Updated

Happy Valentine's Day! You've got a computer virus!

IT managers around the world braced themselves Thursday for an expected onslaught of romantic "e-cards" surreptitiously carrying the nastiest virus around: the Storm Worm.

"Once the user clicks on the [e-mail] link, malware is downloaded to the Internet-connected device and causes it to become infected and part of the Storm Worm botnet," warns a public alert posted on the FBI's Web site Monday.

• Click here to visit FOXNews.com's Cybersecurity Center.

"The Storm Worm virus has capitalized on various holidays in the last year by sending millions of e-mails advertising an e-card link within the text of the spam e-mail," says the FBI. "Valentine's Day has been identified as the next target."

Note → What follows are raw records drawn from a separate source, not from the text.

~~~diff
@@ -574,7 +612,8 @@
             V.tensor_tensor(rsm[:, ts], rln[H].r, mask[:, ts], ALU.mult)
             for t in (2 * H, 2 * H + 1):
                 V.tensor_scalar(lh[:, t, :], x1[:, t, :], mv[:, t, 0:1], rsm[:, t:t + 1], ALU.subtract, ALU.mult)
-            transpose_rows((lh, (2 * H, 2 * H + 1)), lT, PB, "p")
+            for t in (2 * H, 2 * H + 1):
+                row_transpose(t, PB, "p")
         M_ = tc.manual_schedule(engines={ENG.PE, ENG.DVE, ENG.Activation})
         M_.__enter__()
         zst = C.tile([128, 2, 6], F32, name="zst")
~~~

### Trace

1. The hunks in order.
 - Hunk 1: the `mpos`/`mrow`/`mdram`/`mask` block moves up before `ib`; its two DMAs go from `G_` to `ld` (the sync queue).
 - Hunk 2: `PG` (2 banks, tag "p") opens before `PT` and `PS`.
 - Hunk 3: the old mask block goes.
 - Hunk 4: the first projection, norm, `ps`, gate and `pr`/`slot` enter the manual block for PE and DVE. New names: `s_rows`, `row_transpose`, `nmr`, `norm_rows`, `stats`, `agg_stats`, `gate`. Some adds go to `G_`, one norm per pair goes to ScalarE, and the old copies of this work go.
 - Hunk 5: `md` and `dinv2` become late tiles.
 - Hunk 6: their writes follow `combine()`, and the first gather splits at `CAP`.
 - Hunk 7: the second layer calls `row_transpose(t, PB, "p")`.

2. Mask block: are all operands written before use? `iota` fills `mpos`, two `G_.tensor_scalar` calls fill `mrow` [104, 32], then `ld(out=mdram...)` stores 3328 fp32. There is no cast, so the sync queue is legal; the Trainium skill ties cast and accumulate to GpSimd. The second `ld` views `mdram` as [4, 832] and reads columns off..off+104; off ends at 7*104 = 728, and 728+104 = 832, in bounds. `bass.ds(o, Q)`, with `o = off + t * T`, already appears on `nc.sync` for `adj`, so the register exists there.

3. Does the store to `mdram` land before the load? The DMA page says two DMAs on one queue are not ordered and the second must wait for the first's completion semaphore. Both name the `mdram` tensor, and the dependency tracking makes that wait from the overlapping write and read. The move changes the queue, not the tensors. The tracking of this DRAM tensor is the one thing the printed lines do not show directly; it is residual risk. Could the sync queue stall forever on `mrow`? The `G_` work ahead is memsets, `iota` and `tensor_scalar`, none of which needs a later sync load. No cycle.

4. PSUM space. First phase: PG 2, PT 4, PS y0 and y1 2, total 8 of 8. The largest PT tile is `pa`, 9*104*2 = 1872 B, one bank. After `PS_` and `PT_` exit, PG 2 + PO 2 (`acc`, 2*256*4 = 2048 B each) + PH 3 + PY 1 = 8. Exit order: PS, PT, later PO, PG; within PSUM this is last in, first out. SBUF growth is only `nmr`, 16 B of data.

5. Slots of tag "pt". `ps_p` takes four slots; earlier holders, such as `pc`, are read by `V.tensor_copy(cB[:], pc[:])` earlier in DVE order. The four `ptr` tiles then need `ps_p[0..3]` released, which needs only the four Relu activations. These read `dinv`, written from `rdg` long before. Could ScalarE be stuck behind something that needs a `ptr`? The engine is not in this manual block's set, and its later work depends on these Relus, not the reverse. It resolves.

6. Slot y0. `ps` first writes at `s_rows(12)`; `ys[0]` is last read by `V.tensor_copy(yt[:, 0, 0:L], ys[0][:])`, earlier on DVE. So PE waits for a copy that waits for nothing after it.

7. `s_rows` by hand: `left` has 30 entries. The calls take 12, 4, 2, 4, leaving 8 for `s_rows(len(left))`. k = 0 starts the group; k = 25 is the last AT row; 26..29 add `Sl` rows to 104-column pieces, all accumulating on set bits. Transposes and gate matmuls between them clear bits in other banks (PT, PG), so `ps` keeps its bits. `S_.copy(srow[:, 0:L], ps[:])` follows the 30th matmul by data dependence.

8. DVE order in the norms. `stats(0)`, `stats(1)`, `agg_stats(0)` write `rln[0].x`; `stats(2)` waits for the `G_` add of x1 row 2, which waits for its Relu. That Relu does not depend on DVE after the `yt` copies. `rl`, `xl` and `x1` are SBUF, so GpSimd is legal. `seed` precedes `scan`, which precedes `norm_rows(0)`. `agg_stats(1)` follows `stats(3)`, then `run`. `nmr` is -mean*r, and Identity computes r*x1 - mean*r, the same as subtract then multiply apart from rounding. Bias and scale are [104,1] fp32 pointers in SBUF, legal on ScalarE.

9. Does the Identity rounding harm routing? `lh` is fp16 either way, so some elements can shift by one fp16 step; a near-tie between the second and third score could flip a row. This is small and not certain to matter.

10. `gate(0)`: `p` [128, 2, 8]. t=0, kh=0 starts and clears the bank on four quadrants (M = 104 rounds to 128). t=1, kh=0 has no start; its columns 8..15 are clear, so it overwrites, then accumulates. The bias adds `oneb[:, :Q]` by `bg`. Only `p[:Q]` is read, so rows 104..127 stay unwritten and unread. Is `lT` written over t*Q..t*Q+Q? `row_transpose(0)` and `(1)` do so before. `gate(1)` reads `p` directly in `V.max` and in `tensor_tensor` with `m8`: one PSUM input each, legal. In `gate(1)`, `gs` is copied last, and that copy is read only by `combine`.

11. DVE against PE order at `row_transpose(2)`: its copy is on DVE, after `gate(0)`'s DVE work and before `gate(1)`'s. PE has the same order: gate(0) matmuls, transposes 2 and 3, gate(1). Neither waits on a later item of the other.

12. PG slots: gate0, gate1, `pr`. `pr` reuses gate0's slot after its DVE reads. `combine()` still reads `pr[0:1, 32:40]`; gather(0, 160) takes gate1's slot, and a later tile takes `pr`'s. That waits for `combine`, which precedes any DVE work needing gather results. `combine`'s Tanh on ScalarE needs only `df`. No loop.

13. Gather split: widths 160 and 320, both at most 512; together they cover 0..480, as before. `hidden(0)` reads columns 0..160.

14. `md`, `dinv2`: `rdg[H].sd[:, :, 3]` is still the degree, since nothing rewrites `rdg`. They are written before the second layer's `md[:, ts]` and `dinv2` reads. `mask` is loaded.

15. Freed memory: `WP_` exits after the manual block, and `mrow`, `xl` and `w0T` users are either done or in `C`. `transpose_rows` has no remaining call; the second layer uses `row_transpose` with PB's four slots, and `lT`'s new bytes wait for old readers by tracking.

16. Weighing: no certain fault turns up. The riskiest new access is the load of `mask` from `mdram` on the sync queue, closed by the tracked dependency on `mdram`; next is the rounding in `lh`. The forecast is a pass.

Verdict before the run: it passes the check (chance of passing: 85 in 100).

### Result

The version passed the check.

Haven't heard of the Storm Worm? That's because it hasn't "struck" yet, even though researchers first noticed it more than a year ago after it cropped up in e-mails showing photos of damage from European windstorms in January 2007.

Since then, it's steadily infected an estimated 10 million Windows-based PCs around the world, all under the command of unknown "bot herders" who've silently fashioned them into a "zombie army" or "botnet" — a massive network of "enslaved" PCs awaiting the signal to launch a cyberattack.

Problem is, that attack hasn't yet come, and no one besides its creators really knows what the Storm Worm botnet is meant for.

It could be a Russian military project against the West, but many experts figure it's actually a criminal enterprise being rented out piecemeal to e-mail spammers.

What is known for sure is that the Storm Worm and its botnet are extraordinarily resilient and adaptive.

The worm itself constatly mutates to avoid detection by security software, and the botnet has mounted minor defensive attacks upon security companies that have tried to dislodge it.